Pittsburgh Steelers 44th US football season

The 1976 Pittsburgh Steelers season was the team's 44th in the National Football League. The team attempted to win their third consecutive Super Bowl championship but ultimately lost to their bitter rivals, the Oakland Raiders 24–7 in the AFC Championship Game. Despite failing to reach the Super Bowl, the 1976 Steelers are fondly remembered as one of the franchise's most dominant teams, thanks to a record-setting defense and running game. The Steelers' strong defense finished the season with just 9.9 points allowed per game, the fewest in the NFL, and a franchise record that still stands.

==Offseason==
=== 1976 expansion draft ===

Pittsburgh Steelers selected during the expansion draft
| Round | Overall | Name | Position | Expansion team |
|---|---|---|---|---|
| 0 | 0 | Ed Bradley | Linebacker | Seattle Seahawks |
| 0 | 0 | Dave Brown | Cornerback | Seattle Seahawks |
| 0 | 0 | Dave Reavis | Offensive tackle | Tampa Bay Buccaneers |

=== NFL draft ===

1976 Pittsburgh Steelers draft
| Round | Pick | Player | Position | College | Notes |
| 1 | 28 | Bennie Cunningham | Tight end | Clemson |  |
| 2 | 37 | Ray Pinney | Guard | Washington |  |
| 2 | 47 | Mike Kruczek | Quarterback | Boston College |  |
| 2 | 56 | James Files | Center | McNeese State |  |
| 3 | 70 | Ron Coder | Defensive tackle | Penn State |  |
| 3 | 88 | Ernie Pough | Wide receiver | Texas Southern |  |
| 4 | 112 | Wonder Monds | Safety | Nebraska |  |
| 4 | 120 | Theo Bell | Wide receiver | Arizona |  |
| 5 | 152 | Rodney Norton | Linebacker | Rice |  |
| 5 | 159 | Gary Dunn | Defensive tackle | Miami (FL) | 1984 second-team All-Pro |
| 6 | 182 | Jack Deloplaine | Running back | Salem |  |
| 7 | 209 | Barry Burton | Tight end | Vanderbilt |  |
| 8 | 237 | Ed McAleney | Defensive tackle | UMass |  |
| 9 | 265 | Wentford Gaines | Cornerback | Cincinnati |  |
| 10 | 291 | Gary Campbell | Linebacker | Colorado |  |
| 11 | 319 | Rolland Fuchs | Running back | Arkansas |  |
| 12 | 347 | Bill Carroll | Wide receiver | East Texas State |  |
| 13 | 375 | Larry Kain | Tight end | Ohio State |  |
| 14 | 403 | Wayne Field | Defensive back | Florida |  |
| 15 | 431 | Mel Davis | Defensive end | North Texas State |  |
| 16 | 459 | Randy Butts | Running back | Kearney State |  |
| 17 | 487 | Kelvin Kirk | Wide receiver | Dayton | Mr. Irrelevant |
Made roster

== Season summary ==
The Steelers started the season looking to become the first team in the Super Bowl era to win three-straight league championships (and first since the 1929–1931 and 1965–1967 Green Bay Packers). However, many thought that would be in doubt after the team started 1–4 and saw quarterback Terry Bradshaw injured in the week 5 loss to the Cleveland Browns after a vicious sack by Joe "Turkey" Jones that has since become immortalized in NFL Films as part of the Browns-Steelers rivalry.

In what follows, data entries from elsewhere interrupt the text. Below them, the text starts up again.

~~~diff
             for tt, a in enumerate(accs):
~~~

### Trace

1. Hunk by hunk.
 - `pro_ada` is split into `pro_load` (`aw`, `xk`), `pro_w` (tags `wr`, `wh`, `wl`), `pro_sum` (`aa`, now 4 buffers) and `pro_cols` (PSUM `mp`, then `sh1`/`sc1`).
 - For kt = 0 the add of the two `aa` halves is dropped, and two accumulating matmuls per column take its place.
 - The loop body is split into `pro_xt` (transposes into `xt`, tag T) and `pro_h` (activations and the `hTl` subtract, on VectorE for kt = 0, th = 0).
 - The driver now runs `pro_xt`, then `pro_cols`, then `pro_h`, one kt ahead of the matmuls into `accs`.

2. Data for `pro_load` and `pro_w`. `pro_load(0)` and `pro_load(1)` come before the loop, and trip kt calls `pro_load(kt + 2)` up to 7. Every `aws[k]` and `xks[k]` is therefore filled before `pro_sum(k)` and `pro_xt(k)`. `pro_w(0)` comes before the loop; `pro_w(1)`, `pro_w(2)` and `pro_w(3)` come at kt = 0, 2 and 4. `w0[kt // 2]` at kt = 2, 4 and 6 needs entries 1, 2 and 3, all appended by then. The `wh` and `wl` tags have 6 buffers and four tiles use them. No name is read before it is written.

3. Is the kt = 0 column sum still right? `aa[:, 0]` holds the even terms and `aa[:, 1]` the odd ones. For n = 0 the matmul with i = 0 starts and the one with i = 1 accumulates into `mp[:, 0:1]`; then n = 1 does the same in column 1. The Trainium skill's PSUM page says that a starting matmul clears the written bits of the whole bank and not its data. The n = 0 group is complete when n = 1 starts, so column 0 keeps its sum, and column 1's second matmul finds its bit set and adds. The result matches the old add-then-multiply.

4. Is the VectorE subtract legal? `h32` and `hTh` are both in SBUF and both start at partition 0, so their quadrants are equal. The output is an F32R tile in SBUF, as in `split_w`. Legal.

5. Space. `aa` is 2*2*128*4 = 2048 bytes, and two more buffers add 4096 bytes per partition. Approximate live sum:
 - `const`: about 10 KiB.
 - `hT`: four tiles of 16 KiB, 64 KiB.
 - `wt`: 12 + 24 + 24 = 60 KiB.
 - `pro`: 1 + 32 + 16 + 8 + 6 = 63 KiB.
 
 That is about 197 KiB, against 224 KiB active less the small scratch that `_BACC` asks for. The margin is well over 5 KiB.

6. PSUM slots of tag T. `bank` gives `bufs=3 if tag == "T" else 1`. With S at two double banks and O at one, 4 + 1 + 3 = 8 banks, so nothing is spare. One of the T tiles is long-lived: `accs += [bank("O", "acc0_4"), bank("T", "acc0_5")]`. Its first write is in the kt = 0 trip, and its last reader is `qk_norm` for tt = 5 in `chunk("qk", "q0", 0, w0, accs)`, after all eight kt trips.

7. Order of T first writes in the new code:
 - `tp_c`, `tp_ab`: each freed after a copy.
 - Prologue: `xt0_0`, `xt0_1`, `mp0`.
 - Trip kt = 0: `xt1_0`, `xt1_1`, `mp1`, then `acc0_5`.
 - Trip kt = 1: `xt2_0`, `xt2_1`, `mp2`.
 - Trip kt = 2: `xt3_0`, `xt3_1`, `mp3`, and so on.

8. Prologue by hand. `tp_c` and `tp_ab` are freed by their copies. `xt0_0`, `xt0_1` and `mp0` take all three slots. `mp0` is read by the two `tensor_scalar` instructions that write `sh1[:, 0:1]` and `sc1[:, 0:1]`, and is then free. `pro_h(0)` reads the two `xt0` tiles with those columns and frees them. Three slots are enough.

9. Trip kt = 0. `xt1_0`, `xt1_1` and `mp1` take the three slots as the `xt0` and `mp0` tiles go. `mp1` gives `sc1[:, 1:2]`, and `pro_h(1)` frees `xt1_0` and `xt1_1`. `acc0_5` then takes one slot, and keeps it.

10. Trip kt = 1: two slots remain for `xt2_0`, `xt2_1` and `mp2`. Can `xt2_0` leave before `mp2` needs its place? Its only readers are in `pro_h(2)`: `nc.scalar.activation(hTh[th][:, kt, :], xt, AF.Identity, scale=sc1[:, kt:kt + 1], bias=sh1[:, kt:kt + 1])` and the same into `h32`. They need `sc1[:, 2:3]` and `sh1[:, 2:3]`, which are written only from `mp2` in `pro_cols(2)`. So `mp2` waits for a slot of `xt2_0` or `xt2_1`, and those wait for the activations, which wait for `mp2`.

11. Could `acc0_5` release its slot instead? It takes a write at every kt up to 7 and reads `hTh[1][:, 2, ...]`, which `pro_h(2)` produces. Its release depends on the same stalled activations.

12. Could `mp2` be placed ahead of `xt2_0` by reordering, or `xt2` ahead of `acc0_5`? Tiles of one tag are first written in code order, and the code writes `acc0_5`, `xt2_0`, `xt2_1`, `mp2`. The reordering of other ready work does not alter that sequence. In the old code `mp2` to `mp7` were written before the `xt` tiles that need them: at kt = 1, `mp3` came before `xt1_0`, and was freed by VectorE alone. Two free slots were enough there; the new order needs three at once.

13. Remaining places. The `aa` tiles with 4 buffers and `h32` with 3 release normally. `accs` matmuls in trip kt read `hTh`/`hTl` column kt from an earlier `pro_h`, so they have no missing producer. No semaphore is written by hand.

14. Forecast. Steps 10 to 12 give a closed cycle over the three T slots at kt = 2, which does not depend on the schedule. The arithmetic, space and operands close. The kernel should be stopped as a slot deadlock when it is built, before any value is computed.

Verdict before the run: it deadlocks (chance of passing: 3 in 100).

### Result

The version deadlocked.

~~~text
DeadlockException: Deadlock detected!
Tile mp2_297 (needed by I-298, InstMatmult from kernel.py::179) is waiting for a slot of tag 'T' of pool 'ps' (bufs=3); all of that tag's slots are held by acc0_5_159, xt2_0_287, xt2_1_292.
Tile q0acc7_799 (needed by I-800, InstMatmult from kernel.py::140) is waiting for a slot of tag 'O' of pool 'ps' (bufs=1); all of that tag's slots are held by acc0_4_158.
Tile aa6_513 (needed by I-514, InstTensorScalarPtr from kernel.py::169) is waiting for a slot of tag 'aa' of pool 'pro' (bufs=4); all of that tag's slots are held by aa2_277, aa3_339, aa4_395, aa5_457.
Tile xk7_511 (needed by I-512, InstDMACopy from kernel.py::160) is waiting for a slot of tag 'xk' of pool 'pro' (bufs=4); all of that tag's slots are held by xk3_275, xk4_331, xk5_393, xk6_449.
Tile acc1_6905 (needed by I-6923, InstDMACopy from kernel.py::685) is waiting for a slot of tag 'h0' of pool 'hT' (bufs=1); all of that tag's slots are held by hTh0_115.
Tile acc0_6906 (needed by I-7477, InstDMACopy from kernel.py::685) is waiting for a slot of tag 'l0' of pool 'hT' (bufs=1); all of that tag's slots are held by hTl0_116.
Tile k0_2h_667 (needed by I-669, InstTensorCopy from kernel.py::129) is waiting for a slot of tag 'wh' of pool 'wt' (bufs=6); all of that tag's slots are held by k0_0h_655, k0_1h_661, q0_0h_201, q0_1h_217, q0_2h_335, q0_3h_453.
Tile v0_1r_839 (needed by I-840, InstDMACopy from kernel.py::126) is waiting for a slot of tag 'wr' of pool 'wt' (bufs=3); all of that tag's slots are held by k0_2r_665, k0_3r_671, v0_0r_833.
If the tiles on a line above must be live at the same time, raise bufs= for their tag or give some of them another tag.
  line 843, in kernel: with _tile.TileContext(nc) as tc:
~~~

Despite the setbacks, behind the strength of the Steel Curtain defense and the dual threat of Franco Harris and Rocky Bleier at running back, the Steelers ended the season on a nine-game winning streak to finish 10-4 and win the AFC Central. Harris rushed for 1,128 yards and 14 touchdowns, while Bleier had the best season of his career with 1,036 rushing yards and five touchdowns. With both running backs rushing for over 1,000 yards, the Steelers became the second team in NFL history to have a 1,000 yard rushing duo (the first being the undefeated 1972 Miami Dolphins, the 1976 Steelers and the 1972 Dolphins are the only teams to accomplish this in a 14-game schedule).

Meanwhile, led by linebacker Jack Lambert, the 1976 Defensive Player of the Year, the Steel Curtain had its most dominant season. The defense posted five shutouts, the most in a single season in the Super Bowl era; all five shutouts came during the team's nine-game winning streak. This included three consecutive shutouts (from Weeks 7-9), a 15-quarter shutout streak, and five consecutive games where the team did not allow a touchdown (Weeks 6-10). During the winning streak, the team did not allow a touchdown in eight games. During Weeks 6-10, the Steelers scored 112 consecutive points. Overall, the defense allowed just 138 points (including only 28 during the winning streak), forced 46 turnovers, and sent eight starting defensive players to the Pro Bowl, including the entire starting secondary.

Rookie quarterback Mike Kruczek wound up going 6–0 starting in place of Bradshaw, largely due to the strength of the ground game and defense. This would also stand as an NFL record for best start for a rookie quarterback until 2004—when the Steelers' own Ben Roethlisberger more than doubled that record and went 13–0 as a starter his rookie season.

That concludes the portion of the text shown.